With a mission “to encourage and promote urban beekeeping through fellowship and education,” the Beekeepers Guild is working to increase interest in bees beyond its predominant membership of older white Philadelphians, Harrod said.  It began in 2017 with grants of beekeeping equipment and bees for beekeepers in under-represented city communities. A signature annual event, the Philadelphia Honey Fest, is held at the Wyck House in Germantown and Bartram’s Garden in Southwest Philadelphia.

Now the Guild has educational partnerships in several city neighborhoods: at the St. James School in North Philadelphia, the Wissahickon Charter School, the W.B. Saul High School in Roxborough and, most prominently, at the Awbury Arboretum in Germantown.

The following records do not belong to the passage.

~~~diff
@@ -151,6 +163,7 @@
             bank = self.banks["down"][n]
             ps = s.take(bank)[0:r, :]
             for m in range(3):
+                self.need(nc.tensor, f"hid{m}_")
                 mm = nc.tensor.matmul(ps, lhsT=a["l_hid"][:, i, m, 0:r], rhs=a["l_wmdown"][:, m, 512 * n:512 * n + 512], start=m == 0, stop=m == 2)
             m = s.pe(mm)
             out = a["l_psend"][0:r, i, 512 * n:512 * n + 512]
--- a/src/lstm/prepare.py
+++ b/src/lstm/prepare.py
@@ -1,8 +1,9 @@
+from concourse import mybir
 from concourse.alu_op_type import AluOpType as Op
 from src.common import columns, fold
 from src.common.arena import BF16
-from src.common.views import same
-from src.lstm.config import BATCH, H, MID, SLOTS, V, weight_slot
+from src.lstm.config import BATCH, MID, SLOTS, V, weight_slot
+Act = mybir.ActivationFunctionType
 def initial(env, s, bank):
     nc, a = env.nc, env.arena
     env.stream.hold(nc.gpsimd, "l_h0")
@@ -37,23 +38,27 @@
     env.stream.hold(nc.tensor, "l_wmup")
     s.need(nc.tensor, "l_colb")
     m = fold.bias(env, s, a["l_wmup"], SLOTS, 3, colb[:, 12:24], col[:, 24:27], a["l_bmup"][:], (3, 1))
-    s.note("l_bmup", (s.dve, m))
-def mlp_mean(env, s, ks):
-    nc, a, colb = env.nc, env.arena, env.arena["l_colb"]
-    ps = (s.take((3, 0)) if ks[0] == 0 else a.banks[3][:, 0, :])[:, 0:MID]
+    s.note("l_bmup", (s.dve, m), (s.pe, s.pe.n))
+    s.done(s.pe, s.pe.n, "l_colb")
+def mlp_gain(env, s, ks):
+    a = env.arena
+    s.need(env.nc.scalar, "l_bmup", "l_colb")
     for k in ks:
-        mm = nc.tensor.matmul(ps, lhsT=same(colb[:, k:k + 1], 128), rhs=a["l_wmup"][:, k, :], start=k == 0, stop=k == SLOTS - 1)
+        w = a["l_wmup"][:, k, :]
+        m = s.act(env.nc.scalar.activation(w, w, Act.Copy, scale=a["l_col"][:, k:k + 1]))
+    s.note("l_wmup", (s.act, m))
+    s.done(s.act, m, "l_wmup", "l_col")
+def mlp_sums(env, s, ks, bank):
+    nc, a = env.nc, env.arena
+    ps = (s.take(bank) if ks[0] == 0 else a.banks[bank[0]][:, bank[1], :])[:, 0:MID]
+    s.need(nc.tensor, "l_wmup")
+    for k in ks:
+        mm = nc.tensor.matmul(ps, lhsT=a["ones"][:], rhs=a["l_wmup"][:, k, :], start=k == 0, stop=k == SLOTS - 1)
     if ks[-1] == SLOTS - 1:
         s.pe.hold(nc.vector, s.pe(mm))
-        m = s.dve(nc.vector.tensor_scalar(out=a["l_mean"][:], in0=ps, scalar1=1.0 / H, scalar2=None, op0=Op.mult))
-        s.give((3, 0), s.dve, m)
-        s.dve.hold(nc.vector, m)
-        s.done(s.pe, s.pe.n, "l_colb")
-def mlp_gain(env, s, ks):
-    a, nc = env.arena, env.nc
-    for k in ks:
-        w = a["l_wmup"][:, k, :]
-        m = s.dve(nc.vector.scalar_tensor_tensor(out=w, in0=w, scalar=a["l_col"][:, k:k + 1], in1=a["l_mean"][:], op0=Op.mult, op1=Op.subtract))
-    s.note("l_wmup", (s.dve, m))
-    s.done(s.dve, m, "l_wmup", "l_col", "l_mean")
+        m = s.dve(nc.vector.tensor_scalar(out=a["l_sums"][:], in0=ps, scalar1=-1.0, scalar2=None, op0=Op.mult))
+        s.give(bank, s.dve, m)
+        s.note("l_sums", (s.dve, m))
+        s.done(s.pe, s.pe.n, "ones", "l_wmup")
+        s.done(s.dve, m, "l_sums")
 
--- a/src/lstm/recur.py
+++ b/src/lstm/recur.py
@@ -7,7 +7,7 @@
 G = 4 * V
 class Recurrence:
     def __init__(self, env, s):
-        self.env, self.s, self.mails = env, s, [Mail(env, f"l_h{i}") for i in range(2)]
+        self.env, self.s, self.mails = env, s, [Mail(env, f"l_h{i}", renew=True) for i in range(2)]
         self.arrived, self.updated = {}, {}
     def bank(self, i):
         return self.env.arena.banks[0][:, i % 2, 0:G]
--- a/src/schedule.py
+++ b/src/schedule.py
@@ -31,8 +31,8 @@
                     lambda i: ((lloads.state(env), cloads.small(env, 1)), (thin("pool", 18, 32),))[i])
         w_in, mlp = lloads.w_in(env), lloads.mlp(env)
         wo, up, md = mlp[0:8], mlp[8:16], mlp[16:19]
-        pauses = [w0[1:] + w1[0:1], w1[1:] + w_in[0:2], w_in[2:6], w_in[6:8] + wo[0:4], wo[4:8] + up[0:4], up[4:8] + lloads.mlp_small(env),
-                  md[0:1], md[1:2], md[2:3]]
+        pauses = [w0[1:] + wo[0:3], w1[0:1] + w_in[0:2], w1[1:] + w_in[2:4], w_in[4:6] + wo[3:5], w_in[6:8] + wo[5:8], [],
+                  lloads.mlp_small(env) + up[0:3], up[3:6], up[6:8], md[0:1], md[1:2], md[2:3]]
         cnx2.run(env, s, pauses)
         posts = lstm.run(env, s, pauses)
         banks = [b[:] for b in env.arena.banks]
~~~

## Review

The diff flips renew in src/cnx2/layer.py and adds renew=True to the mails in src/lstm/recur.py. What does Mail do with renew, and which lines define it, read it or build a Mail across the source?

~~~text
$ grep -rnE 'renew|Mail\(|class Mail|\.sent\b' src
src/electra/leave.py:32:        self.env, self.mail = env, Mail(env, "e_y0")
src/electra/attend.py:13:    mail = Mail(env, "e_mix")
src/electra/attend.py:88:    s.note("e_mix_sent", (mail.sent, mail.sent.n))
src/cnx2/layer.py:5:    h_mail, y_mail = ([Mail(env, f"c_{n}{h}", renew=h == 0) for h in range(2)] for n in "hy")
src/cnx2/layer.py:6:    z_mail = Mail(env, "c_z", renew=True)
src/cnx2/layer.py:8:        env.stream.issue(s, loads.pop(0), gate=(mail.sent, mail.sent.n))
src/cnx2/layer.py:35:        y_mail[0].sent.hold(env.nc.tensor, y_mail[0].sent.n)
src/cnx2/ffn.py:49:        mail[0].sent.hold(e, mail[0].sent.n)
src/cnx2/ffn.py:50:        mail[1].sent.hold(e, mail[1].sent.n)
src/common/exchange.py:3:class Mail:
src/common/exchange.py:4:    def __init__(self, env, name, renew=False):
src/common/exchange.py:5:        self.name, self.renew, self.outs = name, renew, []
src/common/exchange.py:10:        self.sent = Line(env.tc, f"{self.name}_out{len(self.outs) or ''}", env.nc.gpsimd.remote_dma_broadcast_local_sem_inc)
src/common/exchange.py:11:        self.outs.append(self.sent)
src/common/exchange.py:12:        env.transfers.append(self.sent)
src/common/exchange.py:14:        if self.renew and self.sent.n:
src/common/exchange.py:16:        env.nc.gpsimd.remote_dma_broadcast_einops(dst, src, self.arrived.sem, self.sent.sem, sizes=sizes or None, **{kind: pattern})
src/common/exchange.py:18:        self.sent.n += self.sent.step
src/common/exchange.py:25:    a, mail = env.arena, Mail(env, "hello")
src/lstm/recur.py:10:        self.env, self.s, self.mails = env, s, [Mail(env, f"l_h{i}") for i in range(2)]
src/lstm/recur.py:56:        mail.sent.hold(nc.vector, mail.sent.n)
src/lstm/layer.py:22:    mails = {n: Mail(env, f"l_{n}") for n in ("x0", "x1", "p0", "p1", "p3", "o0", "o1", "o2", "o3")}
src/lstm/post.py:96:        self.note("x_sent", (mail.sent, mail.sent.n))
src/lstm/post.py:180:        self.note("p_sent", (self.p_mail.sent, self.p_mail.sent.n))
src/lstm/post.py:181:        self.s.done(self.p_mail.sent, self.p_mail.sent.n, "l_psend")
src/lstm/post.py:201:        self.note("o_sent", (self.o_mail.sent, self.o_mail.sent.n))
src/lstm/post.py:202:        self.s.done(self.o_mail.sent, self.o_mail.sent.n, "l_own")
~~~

“It’s such a natural partnership for us,” said Sara Stevenson, executive director of the arboretum. “They really help fill out the groups that we have here at the farm,” which include community gardens, Weavers Way Co-op’s Mort Brooks Farm, the Cluck Patrol henhouse and the Philly Goat Project. All are part of introducing city residents – especially children – to “where your food comes from,” Stevenson said.

The Beekeepers Guild maintains a group of hives at the arboretum, and at events like Sunday Funday and the annual Harvest Fest, members demonstrate beekeeping and show visitors an observation hive. “I think there’s maybe an initial fear factor, but the Bee Guild are educators. It’s really great how approachable they are,” Stevenson noted. “They just have a way of reaching people where they are.”